At the same time, the main motives that initiated this study and the description of the pedigrees (available data) of the parental forms used with an emphasis on the studied traits (qualitative and quantitative composition of storage proteins and their relationship with baking qualities) are absent or are drowned in the redundant information presented in the lines 81-124. All this does not allow us to correctly assess the practical and scientific value of the work done and the significance of the results obtained.

R1: We have modified the introduction according to the suggestion of the reviewer

 

Q2: In addition, the same sample of triticale XY7 appears in the manuscript under different nameand  give more information s:

1. 2D (2R) disomic substitution triticale: in the ‘Title’, ‘Abstract’, and ‘Materials and method’ line 403;
2. wheat-rye secondary substitution line: line 130;
3. a bread wheat XY7: line 136;
4. a a bread wheat XY7: line 141.

All this distracts from the text and makes it difficult to perceive information.

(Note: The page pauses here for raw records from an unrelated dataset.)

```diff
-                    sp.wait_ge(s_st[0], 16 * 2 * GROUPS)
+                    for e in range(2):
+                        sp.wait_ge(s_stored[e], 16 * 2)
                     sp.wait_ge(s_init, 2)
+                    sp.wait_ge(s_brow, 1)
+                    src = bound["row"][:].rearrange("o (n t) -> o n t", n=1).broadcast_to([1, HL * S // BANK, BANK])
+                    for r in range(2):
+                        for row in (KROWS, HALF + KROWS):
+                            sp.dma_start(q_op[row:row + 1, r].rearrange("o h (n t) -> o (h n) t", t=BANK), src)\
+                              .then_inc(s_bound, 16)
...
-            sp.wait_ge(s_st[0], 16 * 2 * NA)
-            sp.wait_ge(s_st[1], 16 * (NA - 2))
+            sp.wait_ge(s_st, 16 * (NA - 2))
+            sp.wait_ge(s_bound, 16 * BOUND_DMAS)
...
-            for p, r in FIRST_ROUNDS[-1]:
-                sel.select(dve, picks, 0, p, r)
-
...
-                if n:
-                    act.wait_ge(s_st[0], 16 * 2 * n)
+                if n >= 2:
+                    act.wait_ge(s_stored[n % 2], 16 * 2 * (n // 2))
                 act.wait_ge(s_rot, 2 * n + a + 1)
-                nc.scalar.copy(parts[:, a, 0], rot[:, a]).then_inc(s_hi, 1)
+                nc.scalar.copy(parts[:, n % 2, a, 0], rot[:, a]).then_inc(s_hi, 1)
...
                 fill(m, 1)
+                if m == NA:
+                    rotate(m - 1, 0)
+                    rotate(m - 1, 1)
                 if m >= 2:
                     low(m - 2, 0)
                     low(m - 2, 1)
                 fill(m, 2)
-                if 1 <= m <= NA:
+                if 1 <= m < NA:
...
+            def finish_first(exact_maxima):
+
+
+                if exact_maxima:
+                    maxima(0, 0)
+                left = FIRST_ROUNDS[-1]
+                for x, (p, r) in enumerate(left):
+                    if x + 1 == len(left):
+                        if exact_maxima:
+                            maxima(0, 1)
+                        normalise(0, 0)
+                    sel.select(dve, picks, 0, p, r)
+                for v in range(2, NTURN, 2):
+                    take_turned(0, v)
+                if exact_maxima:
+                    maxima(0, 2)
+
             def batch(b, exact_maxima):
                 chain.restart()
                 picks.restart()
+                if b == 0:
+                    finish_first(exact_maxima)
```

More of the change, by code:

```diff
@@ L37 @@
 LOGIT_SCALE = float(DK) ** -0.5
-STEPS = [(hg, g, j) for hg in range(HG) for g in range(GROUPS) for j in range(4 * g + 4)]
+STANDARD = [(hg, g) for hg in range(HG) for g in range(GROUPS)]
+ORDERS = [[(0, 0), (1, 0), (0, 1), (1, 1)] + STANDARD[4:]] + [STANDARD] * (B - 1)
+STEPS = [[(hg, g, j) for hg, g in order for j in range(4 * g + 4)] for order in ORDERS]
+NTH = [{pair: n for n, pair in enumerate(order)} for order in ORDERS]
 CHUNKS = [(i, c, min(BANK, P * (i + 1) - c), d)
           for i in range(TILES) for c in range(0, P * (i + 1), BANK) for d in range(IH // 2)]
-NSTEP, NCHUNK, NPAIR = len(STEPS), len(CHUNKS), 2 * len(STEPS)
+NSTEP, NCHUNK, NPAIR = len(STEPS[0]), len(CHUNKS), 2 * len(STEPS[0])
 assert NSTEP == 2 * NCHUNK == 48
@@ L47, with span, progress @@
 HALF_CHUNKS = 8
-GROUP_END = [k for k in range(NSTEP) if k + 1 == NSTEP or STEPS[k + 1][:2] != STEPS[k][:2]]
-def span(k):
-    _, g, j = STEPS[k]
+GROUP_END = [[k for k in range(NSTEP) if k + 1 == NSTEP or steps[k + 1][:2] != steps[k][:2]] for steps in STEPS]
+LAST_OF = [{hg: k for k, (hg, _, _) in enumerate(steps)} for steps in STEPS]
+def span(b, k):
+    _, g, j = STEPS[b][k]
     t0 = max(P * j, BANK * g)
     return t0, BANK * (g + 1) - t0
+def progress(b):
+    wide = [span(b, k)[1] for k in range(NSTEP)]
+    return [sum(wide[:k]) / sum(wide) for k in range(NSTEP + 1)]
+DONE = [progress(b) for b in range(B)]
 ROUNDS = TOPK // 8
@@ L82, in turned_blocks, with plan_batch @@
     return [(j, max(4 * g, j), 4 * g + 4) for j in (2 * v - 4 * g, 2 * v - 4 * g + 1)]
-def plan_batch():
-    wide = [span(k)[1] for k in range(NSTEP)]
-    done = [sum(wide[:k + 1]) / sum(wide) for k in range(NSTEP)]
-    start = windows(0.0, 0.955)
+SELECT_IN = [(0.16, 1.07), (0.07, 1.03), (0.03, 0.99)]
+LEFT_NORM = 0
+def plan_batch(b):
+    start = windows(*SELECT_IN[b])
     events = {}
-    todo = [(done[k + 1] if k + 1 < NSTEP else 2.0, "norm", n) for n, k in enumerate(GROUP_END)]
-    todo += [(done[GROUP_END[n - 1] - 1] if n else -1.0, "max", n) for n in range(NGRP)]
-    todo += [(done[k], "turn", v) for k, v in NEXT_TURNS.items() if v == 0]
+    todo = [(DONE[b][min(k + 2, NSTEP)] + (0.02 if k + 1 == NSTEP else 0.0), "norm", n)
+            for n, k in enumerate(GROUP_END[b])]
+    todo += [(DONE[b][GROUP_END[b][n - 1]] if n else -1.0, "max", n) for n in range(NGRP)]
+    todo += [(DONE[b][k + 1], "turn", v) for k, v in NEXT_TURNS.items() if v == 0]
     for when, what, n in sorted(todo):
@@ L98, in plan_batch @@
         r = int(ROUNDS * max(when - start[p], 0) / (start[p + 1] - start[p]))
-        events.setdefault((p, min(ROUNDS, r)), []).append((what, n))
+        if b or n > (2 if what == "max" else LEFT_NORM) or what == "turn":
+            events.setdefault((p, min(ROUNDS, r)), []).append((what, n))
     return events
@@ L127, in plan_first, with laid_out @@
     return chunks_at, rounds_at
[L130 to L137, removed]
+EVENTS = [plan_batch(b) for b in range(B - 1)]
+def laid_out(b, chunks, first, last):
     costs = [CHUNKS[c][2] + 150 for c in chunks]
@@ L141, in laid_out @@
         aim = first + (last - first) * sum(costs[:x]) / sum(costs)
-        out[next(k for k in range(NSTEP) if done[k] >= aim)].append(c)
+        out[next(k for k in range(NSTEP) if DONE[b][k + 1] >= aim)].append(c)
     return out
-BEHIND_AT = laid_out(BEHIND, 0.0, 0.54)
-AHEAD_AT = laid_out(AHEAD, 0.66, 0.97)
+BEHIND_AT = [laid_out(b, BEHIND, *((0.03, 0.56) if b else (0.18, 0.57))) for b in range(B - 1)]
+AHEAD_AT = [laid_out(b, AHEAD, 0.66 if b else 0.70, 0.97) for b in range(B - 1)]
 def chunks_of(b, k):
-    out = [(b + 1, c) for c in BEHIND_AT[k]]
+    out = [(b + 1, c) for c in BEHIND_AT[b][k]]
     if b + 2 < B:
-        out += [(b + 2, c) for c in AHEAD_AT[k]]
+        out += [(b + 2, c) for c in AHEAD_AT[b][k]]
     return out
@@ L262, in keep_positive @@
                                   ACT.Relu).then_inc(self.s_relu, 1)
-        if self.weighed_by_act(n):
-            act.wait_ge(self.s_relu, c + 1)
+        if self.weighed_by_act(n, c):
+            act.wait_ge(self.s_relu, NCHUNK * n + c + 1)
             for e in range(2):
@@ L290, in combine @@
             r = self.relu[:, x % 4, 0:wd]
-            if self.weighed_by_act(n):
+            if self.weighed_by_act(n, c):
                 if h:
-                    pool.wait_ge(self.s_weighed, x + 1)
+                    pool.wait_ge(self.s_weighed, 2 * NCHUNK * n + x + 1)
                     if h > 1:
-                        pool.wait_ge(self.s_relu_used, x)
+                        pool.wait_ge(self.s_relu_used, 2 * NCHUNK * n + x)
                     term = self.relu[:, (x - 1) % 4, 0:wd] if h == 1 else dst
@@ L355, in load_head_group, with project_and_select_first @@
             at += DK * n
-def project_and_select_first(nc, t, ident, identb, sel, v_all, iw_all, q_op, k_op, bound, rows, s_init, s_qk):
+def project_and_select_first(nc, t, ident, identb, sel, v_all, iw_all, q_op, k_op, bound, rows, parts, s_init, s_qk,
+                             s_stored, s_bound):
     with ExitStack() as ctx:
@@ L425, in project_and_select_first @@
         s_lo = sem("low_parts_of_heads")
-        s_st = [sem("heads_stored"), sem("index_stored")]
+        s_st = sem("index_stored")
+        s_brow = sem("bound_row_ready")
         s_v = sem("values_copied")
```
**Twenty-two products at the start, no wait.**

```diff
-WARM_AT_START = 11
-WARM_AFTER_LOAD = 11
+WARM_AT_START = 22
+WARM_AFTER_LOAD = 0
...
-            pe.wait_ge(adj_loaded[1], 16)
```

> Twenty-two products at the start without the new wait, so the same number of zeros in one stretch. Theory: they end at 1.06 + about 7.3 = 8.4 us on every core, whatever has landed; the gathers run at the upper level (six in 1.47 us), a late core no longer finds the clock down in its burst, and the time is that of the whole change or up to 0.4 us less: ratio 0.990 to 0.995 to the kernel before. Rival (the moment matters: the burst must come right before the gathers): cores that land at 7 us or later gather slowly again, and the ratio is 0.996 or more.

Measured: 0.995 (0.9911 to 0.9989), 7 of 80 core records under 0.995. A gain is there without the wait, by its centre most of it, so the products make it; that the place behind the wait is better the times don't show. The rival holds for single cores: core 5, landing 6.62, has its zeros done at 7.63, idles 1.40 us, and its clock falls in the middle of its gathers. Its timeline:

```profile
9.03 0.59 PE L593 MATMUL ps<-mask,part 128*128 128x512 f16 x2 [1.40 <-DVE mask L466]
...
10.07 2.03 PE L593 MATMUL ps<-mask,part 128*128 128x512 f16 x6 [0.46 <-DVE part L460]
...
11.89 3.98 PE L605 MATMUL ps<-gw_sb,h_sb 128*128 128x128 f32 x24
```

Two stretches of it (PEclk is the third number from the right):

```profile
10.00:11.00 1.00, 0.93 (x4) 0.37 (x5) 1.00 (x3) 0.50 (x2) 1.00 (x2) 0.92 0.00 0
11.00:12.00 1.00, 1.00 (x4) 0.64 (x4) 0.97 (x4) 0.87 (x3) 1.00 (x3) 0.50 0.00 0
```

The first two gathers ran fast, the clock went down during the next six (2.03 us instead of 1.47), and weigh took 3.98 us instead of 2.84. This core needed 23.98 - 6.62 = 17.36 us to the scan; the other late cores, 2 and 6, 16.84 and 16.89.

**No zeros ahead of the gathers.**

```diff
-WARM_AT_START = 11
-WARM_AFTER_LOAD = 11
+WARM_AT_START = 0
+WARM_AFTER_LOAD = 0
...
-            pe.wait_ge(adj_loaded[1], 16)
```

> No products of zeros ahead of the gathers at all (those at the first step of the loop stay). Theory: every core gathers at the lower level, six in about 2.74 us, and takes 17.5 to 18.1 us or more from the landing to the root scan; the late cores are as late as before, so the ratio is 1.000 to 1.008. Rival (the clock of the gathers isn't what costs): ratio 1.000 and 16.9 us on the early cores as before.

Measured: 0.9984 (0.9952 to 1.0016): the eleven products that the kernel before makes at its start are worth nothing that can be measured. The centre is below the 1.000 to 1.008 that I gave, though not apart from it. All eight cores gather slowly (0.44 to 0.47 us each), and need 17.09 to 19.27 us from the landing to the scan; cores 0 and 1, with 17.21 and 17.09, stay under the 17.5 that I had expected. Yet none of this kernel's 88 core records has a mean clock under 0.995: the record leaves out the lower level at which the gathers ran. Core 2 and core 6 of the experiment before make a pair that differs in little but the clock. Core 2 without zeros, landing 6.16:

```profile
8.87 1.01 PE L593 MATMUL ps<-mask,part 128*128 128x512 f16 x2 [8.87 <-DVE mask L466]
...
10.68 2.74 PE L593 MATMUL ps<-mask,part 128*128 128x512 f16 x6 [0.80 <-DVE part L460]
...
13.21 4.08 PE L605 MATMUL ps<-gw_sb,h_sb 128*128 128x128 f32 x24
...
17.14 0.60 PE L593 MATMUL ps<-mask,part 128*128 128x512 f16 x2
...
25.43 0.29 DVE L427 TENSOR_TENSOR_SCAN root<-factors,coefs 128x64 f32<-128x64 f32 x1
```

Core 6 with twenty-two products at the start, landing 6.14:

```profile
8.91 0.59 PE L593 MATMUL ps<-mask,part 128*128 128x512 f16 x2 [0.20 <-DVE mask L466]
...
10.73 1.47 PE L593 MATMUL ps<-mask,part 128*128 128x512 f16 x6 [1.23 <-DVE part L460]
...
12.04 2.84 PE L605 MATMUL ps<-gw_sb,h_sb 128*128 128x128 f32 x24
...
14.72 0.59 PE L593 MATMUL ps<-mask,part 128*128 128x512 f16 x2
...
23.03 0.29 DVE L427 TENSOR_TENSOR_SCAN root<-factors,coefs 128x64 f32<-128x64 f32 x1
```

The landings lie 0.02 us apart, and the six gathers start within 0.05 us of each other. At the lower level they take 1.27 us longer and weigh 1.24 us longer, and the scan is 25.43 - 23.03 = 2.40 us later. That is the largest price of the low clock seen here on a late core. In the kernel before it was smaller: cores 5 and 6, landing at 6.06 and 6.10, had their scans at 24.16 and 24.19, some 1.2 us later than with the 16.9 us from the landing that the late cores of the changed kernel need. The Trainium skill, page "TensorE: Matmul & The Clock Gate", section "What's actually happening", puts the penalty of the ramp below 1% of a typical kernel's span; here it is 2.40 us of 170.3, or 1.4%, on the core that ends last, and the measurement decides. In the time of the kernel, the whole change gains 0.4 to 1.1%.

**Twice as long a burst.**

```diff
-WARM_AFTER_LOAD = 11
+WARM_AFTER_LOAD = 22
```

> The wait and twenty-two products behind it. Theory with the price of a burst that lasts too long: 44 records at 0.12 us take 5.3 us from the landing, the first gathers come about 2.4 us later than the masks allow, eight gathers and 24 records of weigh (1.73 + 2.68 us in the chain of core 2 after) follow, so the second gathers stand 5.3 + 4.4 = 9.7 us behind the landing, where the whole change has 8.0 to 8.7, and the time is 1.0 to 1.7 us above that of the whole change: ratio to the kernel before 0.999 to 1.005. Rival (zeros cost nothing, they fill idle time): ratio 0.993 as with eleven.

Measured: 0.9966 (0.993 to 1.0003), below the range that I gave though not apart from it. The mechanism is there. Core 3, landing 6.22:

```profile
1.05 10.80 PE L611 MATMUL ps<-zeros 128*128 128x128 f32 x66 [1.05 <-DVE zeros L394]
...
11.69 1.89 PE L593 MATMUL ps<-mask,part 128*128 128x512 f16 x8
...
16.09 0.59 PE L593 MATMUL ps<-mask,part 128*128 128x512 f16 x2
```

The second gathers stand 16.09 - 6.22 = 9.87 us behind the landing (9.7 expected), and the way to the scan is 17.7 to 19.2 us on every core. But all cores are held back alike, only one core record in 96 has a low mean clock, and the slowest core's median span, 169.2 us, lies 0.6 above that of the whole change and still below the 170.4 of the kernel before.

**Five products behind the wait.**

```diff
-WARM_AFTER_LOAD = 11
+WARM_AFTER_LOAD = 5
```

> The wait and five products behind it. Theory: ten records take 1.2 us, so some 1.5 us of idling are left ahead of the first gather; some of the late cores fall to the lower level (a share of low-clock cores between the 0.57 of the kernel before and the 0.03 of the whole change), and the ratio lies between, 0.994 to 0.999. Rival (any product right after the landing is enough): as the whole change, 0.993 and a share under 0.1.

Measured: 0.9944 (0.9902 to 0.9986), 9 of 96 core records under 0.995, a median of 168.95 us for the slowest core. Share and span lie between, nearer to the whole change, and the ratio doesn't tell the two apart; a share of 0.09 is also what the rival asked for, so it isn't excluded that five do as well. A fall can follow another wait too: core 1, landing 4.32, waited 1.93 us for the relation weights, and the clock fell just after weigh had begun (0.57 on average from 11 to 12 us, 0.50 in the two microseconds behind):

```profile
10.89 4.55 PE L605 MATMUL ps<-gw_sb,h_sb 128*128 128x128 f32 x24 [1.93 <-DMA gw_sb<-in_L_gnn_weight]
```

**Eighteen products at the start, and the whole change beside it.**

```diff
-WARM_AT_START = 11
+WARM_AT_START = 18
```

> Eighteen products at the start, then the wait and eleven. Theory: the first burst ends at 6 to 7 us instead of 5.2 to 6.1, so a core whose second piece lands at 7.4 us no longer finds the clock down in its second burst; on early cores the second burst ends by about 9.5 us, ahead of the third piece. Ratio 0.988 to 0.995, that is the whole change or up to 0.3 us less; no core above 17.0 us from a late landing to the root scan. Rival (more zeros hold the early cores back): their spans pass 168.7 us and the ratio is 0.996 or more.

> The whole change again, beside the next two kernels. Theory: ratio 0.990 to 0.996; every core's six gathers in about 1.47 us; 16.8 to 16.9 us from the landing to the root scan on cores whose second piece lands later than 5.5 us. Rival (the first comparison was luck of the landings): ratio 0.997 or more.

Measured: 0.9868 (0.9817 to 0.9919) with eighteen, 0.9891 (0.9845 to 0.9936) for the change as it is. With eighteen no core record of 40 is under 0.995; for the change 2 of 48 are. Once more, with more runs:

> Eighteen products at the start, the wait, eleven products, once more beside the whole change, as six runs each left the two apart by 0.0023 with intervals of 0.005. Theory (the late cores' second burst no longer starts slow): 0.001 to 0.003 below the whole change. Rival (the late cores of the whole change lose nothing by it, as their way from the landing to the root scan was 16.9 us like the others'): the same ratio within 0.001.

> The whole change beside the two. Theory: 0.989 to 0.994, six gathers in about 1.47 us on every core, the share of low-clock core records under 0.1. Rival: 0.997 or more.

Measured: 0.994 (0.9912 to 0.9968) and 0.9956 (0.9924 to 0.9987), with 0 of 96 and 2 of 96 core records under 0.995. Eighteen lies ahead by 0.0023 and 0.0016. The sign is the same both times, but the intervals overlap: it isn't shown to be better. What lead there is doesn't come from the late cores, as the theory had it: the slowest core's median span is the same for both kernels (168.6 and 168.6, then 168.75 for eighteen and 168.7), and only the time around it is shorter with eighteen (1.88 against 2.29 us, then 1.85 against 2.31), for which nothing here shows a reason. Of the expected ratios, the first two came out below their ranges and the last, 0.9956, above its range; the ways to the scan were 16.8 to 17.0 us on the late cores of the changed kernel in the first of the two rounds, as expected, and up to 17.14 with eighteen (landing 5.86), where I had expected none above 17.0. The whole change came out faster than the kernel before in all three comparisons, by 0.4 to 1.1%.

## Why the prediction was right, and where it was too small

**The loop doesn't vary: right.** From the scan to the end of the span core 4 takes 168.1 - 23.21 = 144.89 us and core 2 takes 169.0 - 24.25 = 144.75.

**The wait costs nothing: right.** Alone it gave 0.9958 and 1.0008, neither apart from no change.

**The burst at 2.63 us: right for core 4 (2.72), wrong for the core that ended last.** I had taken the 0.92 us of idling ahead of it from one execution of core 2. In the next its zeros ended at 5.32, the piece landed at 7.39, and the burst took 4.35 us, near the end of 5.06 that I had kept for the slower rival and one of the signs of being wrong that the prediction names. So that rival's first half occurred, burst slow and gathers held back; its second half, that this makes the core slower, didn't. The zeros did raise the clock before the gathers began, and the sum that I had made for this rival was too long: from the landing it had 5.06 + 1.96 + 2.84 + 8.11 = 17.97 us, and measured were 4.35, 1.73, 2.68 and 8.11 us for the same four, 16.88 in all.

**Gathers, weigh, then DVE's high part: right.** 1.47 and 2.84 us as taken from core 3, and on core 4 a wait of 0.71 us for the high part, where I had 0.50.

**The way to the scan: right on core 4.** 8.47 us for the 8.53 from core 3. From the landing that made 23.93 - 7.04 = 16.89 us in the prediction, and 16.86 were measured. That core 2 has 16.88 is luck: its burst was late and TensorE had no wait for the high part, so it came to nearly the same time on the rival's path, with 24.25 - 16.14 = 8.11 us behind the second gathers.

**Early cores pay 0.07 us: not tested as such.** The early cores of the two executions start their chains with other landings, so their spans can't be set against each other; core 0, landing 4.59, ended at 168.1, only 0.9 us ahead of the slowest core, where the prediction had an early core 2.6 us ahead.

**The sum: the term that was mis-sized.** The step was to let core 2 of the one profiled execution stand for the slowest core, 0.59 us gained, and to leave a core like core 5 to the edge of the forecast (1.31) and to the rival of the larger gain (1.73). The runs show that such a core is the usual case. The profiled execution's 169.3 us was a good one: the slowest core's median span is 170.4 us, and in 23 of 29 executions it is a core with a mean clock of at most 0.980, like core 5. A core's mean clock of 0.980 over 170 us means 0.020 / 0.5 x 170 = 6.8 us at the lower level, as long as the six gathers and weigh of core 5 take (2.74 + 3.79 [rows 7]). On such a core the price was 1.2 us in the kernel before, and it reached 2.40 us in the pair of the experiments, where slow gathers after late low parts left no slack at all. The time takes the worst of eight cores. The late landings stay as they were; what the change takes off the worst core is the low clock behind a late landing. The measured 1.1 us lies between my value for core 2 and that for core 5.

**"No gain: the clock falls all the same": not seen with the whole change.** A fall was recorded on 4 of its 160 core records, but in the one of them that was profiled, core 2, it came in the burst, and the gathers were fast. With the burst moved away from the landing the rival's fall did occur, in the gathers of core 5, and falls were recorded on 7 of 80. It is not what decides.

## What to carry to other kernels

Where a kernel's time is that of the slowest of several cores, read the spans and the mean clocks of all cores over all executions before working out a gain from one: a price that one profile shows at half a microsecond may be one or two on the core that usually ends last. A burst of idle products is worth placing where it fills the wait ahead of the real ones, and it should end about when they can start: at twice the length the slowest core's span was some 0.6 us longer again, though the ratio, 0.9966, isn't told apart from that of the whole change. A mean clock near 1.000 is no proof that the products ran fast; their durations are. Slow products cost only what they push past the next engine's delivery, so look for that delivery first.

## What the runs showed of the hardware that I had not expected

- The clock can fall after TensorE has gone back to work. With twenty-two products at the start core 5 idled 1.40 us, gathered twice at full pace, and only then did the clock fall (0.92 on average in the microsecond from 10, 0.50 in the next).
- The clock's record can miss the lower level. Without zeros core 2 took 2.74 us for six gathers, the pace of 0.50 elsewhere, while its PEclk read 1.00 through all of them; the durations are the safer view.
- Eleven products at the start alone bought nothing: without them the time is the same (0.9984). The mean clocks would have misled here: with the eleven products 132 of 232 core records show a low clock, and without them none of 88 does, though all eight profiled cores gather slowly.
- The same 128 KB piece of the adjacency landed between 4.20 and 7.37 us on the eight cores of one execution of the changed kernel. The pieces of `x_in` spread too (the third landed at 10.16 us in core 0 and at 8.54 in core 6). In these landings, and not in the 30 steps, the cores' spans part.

R2: We have uniformed the designation of the XY7 line in: 2D(2R) disomic substitution triticale line

 

Q3: Discussion.

The objects of this study were both the structure of storage proteins and their relationship with baking qualities in commercial wheat varieties, triticale and a new form obtained on their basis, as well as chromosomal rearrangements in the genomes of parents and a in new commercial form. It is advisable in the section 'Discussion' to use subtitles to discuss each of these two directions of the research.

R3: We have added another section in the discussion dedicated to the role of the protein and differences in HMW secalins that could influence rheological properties of N11^XY7

 

Q4: Conclusion.

Unfortunately, this conclusion is a continuation of the discussion section. However, in this section would be like to see a brief summary of the work done and clear conclusions drawn on the basis of the results obtained, which can be used as the basis for new methods of breeding such cereals as bread wheat and triticale.

R4: We have reduced the conclusions

Round 2

Reviewer 1 Report

In science, each author's background clearly influences any study he or she conducts. In my opinion, based on my previous comments, some things in this study should have been done differently. But of course this is my opinion, which is also influenced by my own background.

 

In any case, I think the authors have addressed most of the problems and reviewed the MS satisfactorily. I positively value the effort made by the authors for the revision of this manuscript. Now, the objective and the process of obtaining these materials are clearer and more understandable for a standard reader.